Some friends and I had a bit of a talk about home bases in video games. There are many examples. The Normandies in the Mass Effects. The Suikoden games often had castles or similar. The Overlord games had castles. Mario Galaxy had the space base thing. Many more.

In talking about them, we found we all had completely different opinions. So I started thinking, and I came to some conclusions.

First, there are four distinct functions of a home base. These aren't exclusive: you can mix and match. The four types are hub worlds, enhanced menus, art galleries, and gardens.

Hub worlds are simply homes where the point is to have a central place from which you can go anywhere. Hub worlds are usually a "safe" point in the game world, allowing you to recharge, recover, and save. Their other function is to shrink the size of the world by allowing you to reach various points very quickly.

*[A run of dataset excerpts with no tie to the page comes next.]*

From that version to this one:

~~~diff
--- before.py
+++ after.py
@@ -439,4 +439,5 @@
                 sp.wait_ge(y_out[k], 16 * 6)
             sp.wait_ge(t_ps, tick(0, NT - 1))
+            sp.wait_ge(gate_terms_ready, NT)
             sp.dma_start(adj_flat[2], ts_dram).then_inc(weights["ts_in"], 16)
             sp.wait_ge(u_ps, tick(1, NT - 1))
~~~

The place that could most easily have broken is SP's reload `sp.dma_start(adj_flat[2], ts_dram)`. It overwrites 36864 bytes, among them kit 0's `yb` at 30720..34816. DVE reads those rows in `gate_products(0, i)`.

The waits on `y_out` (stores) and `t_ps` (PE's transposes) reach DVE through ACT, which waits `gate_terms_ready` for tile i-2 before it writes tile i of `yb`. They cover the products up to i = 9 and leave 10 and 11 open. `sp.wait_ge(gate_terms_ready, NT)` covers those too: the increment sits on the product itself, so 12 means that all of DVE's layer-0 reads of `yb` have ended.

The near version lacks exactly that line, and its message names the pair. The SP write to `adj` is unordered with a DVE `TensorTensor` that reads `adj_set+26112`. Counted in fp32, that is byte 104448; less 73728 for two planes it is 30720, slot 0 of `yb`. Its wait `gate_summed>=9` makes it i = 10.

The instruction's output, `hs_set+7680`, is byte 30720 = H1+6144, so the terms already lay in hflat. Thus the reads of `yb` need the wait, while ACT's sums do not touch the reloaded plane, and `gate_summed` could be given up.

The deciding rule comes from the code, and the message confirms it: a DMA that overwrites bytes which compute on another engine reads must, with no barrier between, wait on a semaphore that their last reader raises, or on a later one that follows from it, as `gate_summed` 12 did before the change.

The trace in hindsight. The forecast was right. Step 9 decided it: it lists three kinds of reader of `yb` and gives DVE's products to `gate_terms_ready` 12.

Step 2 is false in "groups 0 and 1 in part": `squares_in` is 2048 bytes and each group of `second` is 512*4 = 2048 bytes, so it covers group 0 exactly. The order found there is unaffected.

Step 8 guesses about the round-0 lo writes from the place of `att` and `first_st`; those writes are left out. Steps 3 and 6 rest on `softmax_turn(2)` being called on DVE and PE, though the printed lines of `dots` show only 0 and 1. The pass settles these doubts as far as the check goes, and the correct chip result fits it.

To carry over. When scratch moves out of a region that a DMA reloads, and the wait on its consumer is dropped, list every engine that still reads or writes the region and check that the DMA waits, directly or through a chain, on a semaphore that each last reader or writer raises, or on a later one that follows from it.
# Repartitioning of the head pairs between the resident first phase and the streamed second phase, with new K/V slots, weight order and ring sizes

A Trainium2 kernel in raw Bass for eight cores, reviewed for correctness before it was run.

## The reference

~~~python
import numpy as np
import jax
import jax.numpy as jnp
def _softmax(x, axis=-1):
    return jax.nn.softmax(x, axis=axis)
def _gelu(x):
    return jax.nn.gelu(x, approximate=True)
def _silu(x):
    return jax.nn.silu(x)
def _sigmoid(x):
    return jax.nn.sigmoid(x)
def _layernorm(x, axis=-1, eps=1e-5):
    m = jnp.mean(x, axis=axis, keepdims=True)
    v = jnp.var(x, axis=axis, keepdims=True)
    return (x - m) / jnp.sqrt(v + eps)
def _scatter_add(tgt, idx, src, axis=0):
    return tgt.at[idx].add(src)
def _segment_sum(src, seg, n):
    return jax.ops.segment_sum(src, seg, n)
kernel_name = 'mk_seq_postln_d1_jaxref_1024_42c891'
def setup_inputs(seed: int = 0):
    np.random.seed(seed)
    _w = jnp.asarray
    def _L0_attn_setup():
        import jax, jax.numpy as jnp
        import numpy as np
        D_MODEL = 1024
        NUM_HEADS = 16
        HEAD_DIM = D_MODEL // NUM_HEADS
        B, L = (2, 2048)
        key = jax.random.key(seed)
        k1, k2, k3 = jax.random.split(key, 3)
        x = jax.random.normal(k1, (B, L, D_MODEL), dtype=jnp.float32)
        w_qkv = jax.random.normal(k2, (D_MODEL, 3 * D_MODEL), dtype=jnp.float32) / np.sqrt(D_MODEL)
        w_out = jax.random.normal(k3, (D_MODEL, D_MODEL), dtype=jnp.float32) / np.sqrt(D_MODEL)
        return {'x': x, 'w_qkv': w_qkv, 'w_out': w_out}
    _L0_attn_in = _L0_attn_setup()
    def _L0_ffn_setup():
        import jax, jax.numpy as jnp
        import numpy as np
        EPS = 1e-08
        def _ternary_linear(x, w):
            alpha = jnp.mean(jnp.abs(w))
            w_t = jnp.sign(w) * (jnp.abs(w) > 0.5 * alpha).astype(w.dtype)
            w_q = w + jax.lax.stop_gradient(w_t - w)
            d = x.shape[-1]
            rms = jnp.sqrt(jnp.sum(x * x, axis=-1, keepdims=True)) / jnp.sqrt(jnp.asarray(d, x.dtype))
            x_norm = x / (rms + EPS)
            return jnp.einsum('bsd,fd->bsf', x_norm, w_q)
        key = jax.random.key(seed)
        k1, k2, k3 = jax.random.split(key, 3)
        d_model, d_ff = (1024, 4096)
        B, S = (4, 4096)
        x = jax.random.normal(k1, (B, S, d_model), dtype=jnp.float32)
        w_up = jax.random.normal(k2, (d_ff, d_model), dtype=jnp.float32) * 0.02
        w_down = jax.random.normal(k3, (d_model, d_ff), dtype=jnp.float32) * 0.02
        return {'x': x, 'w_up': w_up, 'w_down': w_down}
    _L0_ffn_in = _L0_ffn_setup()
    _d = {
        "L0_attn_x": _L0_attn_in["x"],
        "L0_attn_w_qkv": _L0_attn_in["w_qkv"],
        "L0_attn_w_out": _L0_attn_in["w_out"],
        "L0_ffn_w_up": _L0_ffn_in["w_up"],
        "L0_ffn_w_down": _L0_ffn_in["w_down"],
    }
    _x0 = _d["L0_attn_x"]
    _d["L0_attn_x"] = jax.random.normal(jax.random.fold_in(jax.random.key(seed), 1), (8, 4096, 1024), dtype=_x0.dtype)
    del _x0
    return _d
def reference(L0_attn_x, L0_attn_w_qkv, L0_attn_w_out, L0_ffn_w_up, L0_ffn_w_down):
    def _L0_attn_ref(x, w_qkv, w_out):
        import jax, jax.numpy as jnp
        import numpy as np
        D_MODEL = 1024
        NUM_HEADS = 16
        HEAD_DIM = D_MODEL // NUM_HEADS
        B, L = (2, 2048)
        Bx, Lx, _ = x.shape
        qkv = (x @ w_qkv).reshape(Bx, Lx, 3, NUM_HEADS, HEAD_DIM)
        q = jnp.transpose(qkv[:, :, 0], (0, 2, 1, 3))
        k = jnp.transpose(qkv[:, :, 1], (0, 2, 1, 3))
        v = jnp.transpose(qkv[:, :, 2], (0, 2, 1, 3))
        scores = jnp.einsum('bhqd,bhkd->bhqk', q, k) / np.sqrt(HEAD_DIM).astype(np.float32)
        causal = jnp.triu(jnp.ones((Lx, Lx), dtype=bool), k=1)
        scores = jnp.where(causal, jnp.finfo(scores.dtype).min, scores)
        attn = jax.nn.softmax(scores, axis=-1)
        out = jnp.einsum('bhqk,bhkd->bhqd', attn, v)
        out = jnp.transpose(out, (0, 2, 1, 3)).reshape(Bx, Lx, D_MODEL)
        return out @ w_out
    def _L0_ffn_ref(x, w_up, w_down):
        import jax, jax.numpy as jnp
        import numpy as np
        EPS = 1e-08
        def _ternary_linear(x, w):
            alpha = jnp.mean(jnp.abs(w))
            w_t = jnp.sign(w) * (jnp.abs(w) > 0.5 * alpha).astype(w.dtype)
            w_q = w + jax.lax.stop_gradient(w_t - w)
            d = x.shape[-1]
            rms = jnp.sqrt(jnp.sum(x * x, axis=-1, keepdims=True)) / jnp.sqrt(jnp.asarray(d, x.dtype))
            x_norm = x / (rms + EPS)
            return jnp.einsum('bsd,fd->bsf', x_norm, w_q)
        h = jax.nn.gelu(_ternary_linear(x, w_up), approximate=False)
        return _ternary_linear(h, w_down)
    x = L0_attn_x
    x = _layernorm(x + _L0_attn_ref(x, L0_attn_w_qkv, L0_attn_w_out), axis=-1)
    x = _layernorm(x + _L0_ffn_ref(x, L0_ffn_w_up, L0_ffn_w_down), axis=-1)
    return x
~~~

Enhanced menus are homes which could be replaced by a simple menu system, but are instead spread into various rooms. For example, you might have a travel room, an equipment room, a few shops, and so on. These are getting more common, and the most egregious example is the newest Fable game. A less nasty example is the Overlord's castle.

Art galleries are homes where you can make all sorts of aesthetic changes, such as doing interior decorating or displaying trophies. These are becoming extremely common, probably because they are both easy and effective. Many of my friends - and many gamers in general - love the idea of expressing themselves by redecorating their homes.

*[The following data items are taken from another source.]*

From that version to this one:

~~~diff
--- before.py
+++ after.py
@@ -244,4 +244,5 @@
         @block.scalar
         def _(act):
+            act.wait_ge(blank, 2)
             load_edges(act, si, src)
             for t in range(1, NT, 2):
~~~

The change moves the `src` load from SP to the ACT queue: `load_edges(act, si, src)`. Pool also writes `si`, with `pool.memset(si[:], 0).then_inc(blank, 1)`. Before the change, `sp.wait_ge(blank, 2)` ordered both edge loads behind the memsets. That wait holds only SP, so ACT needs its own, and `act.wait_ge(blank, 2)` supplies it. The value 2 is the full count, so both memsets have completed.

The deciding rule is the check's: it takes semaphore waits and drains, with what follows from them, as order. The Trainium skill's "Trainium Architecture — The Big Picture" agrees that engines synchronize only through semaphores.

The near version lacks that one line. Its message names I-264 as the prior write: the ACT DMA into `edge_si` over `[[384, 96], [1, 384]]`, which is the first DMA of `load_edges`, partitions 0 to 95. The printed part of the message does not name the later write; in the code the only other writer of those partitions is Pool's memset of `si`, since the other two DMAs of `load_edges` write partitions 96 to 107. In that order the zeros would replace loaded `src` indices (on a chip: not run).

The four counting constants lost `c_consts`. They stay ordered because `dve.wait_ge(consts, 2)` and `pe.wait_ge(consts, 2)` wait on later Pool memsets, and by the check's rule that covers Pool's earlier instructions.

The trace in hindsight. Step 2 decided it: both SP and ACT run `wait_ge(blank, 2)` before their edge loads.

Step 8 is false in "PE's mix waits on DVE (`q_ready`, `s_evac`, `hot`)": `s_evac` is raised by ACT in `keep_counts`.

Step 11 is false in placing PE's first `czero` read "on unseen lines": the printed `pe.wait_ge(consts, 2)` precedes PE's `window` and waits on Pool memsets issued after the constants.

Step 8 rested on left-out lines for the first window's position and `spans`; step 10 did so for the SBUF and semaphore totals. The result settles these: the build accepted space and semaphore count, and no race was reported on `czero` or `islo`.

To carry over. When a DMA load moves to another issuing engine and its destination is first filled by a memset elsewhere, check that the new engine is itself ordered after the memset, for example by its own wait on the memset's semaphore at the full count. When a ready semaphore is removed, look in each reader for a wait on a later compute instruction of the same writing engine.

Gardens are homes which grow over the course of the game. These homes reflect your progress through the storyline(s), but also frequently allow you to access optional content such as unlocking NPC personal quests, growing/crafting rare items, participating in challenges, and so on. The core idea behind a garden isn't that it allows you to do these things, but that it steadily grows in its capabilities to allow you to do these things.

The Normandy in ME2 is a weak but easy example: there are many subquests to do, and as the game progresses, you get more. A better example would be the starship Calnus from Star Ocean: the Last Hope. The Calnus allows you to change who is rooming with who, wander around randomly and talk to your crew, forge items, and many other things. The potential for all these grew over the course of the game. That said, the Calnus was an extremely high-pressure implementation, since it is very definitely possible to end up missing a huge amount of content if you don't have a walkthrough.

Anyway, those are four things a home base generally can do: hub world, enhanced menu, art galleries, and gardens.

If you want your home to have an emotional kick to it, you need to make sure to allow for both art gallery and garden elements. A key is to keep the player coming back to the home for the sake of interacting with the home. This can be pushed a bit by enticing the player to come back for other reasons (such as needing to shop at the store or open a new gate), but those enticements are not sufficient in and of themselves. The player needs to want to interact with the home.

Another factor to consider is the architecture of the home. Architecture is important for several reasons. One reason is that people remember rooms and places really well, so you need to have unique and varied rooms and places connected in interesting but intuitive ways. Another reason is because cunning architectural design can radically enhance the art gallery aspect of the game - for example, if you change the flags in the main hall, that's fine. But if you then notice that you can see down into the main hall from the top of the tower, that change becomes a bit more interesting.

Anyhow, just some thoughts on creating home bases. What are your favorite home bases? Your thoughts?

2 comments:

Monica Kolb said...

This is one area in which Dragon Age: Origins falls short. Camp serves as a hub location and, to a much lesser degree, a garden - personal quests do become available over time. I think its party healing and resting functions fit into its hub role.

However, all character interactions except sex can be done in non-camp locations. The first time I played the game, I was a third of the way through before I realized that camp existed - that's how superfluous it was.

Craig Perko said...

Now that you mention it, Dragon Age did have a home base. I'd completely forgotten because it was so unimportant.